*** Opening of Provided records ***

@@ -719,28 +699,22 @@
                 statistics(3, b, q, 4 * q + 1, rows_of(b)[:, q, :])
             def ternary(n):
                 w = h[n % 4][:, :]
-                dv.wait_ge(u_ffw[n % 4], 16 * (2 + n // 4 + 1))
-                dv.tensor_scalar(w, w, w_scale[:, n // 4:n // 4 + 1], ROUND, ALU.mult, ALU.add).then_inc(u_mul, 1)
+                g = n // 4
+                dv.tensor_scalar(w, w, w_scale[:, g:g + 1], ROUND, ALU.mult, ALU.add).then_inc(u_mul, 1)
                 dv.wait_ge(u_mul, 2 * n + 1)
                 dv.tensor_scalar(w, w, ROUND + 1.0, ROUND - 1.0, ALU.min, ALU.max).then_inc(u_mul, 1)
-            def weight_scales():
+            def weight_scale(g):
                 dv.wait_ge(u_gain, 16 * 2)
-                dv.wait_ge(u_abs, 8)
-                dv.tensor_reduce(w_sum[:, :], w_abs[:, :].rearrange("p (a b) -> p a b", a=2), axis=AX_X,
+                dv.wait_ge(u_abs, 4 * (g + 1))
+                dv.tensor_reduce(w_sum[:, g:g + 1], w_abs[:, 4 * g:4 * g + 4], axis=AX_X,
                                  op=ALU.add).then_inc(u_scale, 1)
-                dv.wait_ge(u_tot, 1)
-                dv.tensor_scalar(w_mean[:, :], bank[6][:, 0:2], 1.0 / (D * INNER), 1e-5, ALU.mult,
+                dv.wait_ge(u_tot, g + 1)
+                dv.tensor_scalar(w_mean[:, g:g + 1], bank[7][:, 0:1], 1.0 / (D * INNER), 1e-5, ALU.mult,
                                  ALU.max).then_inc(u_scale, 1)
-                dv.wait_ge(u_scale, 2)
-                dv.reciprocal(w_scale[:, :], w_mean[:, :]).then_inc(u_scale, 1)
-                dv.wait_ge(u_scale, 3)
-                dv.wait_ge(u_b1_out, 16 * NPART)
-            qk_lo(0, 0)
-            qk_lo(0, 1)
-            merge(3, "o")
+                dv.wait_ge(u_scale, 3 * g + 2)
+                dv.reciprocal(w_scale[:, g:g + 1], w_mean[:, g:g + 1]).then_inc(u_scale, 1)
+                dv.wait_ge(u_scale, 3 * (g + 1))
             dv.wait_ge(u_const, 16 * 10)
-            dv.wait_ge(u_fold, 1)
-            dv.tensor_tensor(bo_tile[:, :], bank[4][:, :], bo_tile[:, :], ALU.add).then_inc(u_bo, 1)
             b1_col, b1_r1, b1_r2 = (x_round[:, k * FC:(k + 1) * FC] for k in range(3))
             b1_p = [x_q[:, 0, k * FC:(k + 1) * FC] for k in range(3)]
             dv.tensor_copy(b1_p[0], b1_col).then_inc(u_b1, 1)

*** Close of Provided records ***

Write out every line, unchanged, from the one containing "b1_col, b1_r1, b1_r2" through the closing line of the data.

Exercise output:
             b1_col, b1_r1, b1_r2 = (x_round[:, k * FC:(k + 1) * FC] for k in range(3))
             b1_p = [x_q[:, 0, k * FC:(k + 1) * FC] for k in range(3)]
             dv.tensor_copy(b1_p[0], b1_col).then_inc(u_b1, 1)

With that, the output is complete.